A new study by Science shows that neurons that fire at the same time are actually connected in series, which shows that the "three-pound computer" on your head is more adaptable than you think. In the latest issue of "Science", neuroscientists at Columbia University proved that when only one neuron in a neural network is stimulated, a group of neurons that can be activated after about a day will be activated. Their findings indicate that the reactivated neuron population may constitute a basic part of learning and memory, but further research is needed. Psychologist Donald Heb (Donald Heb) put forward the first hypothesis in the 1940s. The co-author of the study, Dr. Rafael Yuste, professor of neuroscience at Columbia University, said: "I always thought that the brain is immutable, but I saw this result and cried: "Well, the brain is completely plastic. We deal with plastic computers that are constantly learning and changing. "
Researchers use optogenetic technology to control and observe the brains of living mice, which has revolutionized the field of neuroscience in the past decade. We inject them into mice so that they can label specific brain cells with light-sensitive proteins, and when they enter the cells, researchers rely on them, just like switching programs on TV. Light can activate neurons remotely.

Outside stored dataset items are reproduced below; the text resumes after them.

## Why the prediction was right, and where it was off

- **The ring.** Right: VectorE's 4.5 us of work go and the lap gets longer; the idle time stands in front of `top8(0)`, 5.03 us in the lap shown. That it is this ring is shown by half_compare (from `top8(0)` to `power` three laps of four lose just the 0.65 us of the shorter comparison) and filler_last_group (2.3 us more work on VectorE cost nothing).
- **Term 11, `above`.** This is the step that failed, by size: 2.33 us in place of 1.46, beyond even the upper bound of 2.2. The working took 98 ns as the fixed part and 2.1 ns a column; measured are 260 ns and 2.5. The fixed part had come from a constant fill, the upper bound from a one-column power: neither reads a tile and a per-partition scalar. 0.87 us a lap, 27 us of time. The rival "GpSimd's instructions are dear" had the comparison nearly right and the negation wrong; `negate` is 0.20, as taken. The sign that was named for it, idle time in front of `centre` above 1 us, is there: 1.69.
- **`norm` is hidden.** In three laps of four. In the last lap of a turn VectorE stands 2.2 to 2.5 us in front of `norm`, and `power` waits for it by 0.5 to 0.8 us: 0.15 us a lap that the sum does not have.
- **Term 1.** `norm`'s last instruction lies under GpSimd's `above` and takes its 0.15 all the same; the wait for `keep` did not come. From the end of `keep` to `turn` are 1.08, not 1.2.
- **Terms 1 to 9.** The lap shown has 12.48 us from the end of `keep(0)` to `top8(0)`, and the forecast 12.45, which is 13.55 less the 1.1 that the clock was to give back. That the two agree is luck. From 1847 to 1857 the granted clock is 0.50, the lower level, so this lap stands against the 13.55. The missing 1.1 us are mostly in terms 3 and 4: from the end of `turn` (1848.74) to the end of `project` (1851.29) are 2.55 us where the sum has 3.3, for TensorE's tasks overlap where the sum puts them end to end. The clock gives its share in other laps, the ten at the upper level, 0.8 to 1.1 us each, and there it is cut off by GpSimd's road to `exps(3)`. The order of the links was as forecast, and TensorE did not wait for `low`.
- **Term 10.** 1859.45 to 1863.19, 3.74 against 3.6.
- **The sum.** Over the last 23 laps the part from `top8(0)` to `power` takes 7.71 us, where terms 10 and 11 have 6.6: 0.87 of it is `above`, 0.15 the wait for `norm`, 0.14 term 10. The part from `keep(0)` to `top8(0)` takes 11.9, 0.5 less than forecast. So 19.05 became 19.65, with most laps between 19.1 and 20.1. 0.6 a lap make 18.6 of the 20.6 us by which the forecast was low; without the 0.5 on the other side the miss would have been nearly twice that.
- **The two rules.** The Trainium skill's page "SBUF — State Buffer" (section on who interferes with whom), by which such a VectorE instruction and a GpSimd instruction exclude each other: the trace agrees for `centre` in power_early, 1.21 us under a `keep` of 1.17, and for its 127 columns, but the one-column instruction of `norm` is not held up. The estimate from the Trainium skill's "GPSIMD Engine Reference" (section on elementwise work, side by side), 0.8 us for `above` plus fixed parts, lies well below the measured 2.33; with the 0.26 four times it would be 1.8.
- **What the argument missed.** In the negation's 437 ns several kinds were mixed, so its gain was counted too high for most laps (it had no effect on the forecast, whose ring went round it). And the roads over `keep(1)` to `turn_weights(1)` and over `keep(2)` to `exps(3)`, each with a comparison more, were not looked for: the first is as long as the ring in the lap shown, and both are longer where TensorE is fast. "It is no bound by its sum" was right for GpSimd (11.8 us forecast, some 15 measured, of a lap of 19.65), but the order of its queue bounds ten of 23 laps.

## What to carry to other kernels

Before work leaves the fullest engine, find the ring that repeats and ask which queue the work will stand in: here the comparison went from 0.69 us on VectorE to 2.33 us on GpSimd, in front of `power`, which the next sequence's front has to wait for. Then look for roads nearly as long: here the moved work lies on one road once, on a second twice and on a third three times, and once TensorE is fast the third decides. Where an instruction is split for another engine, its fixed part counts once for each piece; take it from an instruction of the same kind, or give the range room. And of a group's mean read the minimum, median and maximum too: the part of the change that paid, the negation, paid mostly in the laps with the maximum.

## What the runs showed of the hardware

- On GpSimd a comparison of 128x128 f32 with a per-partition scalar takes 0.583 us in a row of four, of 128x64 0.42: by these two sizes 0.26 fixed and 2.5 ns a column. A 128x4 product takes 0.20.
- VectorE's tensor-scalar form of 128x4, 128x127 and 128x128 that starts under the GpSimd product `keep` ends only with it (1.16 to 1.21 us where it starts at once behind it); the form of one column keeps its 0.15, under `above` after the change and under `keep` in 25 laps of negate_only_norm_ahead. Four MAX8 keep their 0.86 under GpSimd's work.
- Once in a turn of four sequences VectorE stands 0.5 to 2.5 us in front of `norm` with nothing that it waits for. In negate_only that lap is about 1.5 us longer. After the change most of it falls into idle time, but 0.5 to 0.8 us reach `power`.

The mouse can move freely on the treadmill, but its head is always under the microscope. By firing a laser beam, researchers can stimulate a small group of cells in the visual cortex through the human brain, and then fire a second laser. When each neuron is excited, the calcium level increases when each neuron is excited.
, before providing us with optogenetics, scientists first opened up the brains of mice, then implanted electrodes into living tissues, and then punctured the tissues through electropuncture. We have to record the response through activation, but even the mouse brain tissue containing 100 million neurons is too dense for humans to be 1,000/1,000. With the advent of optogenetics, researchers can enter mice noninvasively The brain and more precise control of it. By manipulating specific areas of the mouse brain to restore the vision and hearing of deaf and blind mice, making ordinary mice more aggressive. This breakthrough research can reorganize cell clusters and is the culmination of more than ten years of research.
By studying tissue samples of mouse visual cortex, Yuste and colleagues discovered that they can be coordinated through a small network called the nervous system, which was published in the journal Nature in 2003.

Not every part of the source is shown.